Related Fields Should Travel Together

// ❌ BAD: Related fields can be independently undefined
interface Person {
  name: string;
  placeOfBirth?: string;  // These should either both
  dateOfBirth?: Date;     // be present or both absent
}

// This is valid but probably wrong:
const person: Person = { name: 'Alice', placeOfBirth: 'NYC' };  // No date?

// ✅ GOOD: Group related fields
interface Person {
  name: string;
  birth?: {
    place: string;
    date: Date;
  };
}

// Now they travel together:
function printBirth(person: Person) {
  if (person.birth) {
    // Both place AND date are guaranteed to exist
    console.log(`Born in ${person.birth.place} on ${person.birth.date}`);
  }
}

The Air France 447 Anti-Pattern

A tragic example of bad state design:

// ❌ DANGEROUS: Independent controls with conflicting states
interface CockpitControls {
  leftSideStick: number;   // Pilot's stick position
  rightSideStick: number;  // Copilot's stick position
}

// What if they conflict? The code has to decide somehow.
function getStickSetting(controls: CockpitControls): number {
  // Average them? Return left? Return right? No good answer!
  return (controls.leftSideStick + controls.rightSideStick) / 2;
}

// ✅ SAFE: Single source of truth
interface CockpitControls {
  stickAngle: number;  // One stick, one truth
}

Pressure Resistance Protocol

1. “More Types Is More Work”

Pressure: “Creating all these interfaces is tedious”

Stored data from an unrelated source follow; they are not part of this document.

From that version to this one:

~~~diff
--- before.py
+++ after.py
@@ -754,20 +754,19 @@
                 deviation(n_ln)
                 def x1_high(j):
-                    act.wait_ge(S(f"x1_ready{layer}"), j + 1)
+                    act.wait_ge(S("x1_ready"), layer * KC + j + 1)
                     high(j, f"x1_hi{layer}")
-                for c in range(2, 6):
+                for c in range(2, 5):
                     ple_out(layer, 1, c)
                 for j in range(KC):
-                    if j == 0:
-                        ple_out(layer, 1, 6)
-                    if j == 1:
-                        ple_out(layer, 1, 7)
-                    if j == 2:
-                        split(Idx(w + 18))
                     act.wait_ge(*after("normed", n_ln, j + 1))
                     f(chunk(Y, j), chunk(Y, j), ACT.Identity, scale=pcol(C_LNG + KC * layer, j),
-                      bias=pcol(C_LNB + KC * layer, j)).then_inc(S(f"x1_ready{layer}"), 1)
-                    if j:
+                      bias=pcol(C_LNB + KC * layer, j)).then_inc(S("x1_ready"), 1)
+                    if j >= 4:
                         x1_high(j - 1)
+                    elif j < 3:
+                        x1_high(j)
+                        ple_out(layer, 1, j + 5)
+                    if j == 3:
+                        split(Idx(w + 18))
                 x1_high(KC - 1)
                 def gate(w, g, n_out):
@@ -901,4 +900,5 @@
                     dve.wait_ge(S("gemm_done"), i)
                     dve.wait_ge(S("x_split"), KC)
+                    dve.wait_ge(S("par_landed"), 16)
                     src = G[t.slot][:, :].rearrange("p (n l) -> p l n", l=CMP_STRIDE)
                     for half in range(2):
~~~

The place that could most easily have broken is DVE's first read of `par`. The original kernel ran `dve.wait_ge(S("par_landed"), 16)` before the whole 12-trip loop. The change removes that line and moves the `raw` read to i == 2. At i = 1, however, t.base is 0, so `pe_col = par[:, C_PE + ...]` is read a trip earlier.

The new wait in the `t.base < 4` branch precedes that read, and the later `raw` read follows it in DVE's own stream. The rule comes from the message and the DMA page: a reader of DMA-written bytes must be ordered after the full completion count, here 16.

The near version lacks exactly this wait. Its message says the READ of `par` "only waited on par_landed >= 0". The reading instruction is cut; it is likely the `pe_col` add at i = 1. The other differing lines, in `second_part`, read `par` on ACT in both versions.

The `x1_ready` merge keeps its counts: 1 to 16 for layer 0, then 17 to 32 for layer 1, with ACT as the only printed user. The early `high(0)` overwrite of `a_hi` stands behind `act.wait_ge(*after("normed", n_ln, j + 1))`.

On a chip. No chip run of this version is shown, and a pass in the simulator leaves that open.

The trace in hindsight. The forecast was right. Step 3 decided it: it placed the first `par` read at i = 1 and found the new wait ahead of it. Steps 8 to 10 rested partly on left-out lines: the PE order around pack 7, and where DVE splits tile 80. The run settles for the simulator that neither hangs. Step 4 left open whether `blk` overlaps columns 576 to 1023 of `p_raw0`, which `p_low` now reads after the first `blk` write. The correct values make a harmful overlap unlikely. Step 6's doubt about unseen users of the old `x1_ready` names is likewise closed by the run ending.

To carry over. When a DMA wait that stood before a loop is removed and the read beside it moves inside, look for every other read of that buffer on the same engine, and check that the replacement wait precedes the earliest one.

Response: Invalid states cause bugs. The types are the easy part.

Action: Invest the time upfront. You’ll save debugging time later.

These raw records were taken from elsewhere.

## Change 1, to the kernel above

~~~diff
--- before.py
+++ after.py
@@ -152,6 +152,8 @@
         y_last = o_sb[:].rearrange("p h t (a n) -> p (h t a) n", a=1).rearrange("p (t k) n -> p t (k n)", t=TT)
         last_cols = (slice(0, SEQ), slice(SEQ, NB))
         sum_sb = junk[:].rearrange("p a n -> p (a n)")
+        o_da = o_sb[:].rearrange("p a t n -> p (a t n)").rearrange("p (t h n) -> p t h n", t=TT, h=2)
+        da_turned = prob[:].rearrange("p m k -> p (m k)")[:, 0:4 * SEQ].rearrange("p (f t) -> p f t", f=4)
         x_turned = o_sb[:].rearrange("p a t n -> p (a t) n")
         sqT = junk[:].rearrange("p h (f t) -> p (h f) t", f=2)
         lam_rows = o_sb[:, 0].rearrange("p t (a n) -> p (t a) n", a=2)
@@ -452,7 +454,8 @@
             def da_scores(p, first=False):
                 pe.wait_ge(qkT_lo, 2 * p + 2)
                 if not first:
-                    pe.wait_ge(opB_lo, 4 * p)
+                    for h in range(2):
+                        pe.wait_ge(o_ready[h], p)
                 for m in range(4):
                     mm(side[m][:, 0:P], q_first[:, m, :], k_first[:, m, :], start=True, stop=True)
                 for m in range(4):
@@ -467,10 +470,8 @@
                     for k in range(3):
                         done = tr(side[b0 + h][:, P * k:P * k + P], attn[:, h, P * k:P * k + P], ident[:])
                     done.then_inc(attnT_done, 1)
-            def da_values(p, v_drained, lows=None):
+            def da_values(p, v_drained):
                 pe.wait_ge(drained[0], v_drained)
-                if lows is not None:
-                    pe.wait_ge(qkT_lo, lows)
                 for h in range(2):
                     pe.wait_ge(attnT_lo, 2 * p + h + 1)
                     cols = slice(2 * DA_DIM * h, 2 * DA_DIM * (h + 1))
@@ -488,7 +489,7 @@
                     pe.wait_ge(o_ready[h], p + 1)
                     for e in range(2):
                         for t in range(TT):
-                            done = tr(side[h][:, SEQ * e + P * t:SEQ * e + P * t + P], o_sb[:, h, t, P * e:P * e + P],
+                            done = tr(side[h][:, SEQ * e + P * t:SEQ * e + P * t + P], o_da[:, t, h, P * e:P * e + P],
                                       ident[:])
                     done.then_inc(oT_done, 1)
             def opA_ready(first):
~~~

2. “We Validate At Runtime”

Pressure: “We check for invalid combinations in the code”

Response: Every consumer has to remember to validate. They won’t.

Action: Make invalid states unrepresentable. Eliminate the need to validate.

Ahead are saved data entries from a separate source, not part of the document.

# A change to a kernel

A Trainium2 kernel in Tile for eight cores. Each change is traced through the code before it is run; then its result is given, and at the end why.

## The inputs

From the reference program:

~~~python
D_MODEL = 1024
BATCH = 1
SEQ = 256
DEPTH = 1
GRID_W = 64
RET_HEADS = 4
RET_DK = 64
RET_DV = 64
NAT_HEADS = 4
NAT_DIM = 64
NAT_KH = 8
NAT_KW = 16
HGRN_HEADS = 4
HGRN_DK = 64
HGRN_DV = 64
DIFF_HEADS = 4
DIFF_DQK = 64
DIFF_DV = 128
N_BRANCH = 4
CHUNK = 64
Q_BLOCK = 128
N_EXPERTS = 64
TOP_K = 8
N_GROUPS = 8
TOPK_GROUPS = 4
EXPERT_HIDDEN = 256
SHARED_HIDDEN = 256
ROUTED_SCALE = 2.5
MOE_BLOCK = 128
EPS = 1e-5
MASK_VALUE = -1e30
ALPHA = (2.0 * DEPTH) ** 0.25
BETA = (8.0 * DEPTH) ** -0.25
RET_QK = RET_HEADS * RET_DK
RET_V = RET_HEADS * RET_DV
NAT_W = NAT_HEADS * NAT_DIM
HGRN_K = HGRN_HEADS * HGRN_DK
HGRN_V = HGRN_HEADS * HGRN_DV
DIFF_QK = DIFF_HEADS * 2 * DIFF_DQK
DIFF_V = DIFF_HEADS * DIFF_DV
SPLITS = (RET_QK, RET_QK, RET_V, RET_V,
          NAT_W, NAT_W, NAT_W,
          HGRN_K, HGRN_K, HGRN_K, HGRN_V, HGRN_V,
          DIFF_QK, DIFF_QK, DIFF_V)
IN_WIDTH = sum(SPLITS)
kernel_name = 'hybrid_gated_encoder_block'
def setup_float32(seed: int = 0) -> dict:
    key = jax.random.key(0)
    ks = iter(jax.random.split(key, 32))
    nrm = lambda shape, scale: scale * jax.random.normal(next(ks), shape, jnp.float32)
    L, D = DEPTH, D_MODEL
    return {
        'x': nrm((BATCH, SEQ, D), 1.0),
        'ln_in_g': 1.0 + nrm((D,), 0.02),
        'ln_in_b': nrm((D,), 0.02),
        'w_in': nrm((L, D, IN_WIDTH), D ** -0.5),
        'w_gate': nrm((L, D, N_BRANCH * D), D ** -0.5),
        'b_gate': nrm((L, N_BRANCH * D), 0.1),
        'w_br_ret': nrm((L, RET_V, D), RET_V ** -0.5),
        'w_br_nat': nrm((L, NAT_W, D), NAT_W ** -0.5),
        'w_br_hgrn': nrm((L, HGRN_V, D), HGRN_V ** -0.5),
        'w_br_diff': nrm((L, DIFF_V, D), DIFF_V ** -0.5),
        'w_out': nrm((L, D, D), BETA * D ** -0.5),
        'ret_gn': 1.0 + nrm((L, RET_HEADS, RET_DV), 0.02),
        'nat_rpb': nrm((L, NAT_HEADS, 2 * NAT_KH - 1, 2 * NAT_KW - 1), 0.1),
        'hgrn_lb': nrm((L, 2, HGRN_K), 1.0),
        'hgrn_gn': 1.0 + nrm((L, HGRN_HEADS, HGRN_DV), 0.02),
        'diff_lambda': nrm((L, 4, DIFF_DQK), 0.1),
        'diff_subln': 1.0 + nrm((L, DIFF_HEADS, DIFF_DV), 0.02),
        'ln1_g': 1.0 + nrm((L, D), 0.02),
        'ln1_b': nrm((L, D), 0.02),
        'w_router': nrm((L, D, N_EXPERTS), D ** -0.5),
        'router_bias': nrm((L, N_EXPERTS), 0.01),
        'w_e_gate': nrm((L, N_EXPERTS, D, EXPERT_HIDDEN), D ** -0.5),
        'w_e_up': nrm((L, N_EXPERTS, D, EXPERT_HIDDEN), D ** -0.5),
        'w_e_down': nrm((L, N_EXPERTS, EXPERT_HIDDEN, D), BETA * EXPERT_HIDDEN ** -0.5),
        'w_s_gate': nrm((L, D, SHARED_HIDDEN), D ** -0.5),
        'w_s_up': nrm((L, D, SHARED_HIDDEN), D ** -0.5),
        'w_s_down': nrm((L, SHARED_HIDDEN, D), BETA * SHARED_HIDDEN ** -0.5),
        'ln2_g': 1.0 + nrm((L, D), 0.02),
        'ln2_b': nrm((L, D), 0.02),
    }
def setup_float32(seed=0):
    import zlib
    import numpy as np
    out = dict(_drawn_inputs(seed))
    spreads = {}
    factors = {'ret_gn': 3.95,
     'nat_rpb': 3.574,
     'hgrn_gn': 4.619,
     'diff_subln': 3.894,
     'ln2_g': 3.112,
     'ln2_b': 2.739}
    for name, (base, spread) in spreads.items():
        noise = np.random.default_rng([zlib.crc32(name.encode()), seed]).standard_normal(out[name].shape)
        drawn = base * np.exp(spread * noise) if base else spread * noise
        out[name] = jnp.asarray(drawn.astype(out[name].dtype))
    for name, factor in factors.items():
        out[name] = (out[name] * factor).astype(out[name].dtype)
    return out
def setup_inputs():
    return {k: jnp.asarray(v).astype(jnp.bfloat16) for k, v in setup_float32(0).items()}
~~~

3. “It’s Just Internal State”

Pressure: “No external code uses this type”

Response: Internal code is still code. You’ll still have bugs.

Action: Design good types everywhere.

Red Flags – STOP and Reconsider

  • Multiple boolean flags that have dependencies
  • Optional fields that should appear together
  • Status enum with optional data fields
  • Comments explaining “if X then Y must be set”
  • Validation code checking for impossible combinations
  • Switch statements with “should never happen” default cases

Common Rationalizations (All Invalid)

Excuse Reality
“It’s simpler” It’s simpler until you have bugs.
“We’re careful” Carelessness happens. Types don’t forget.
“We document it” Documentation gets stale. Types don’t.
“Too many interfaces” Better than too many bugs.

Quick Reference

Bad Pattern Good Pattern
Multiple related optional fields Nested object that’s optional
Status string + optional data/error Discriminated union
Boolean flags with dependencies Discriminated union
Multiple independent sources of truth Single source of truth

Designing Valid State Types

  1. List all possible states your system can be in
  2. For each state, determine what data is required
  3. Create an interface for each state
  4. Use a discriminated union to combine them
  5. Verify: Can you construct any invalid states?
// Example: Shopping Cart
interface EmptyCart { state: 'empty' }
interface ActiveCart { state: 'active'; items: CartItem[] }
interface CheckoutCart { state: 'checkout'; items: CartItem[]; payment: PaymentInfo }
interface CompletedCart { state: 'completed'; orderId: string }

type ShoppingCart = EmptyCart | ActiveCart | CheckoutCart | CompletedCart;

The Bottom Line

If invalid states are representable, invalid states will occur.

Design types that can only represent valid states. Use discriminated unions. Group related fields. Your code will be easier to write, easier to understand, and harder to break.

Reference

Based on “Effective TypeScript” by Dan Vanderkam, Item 29: Prefer Types That Always Represent Valid States.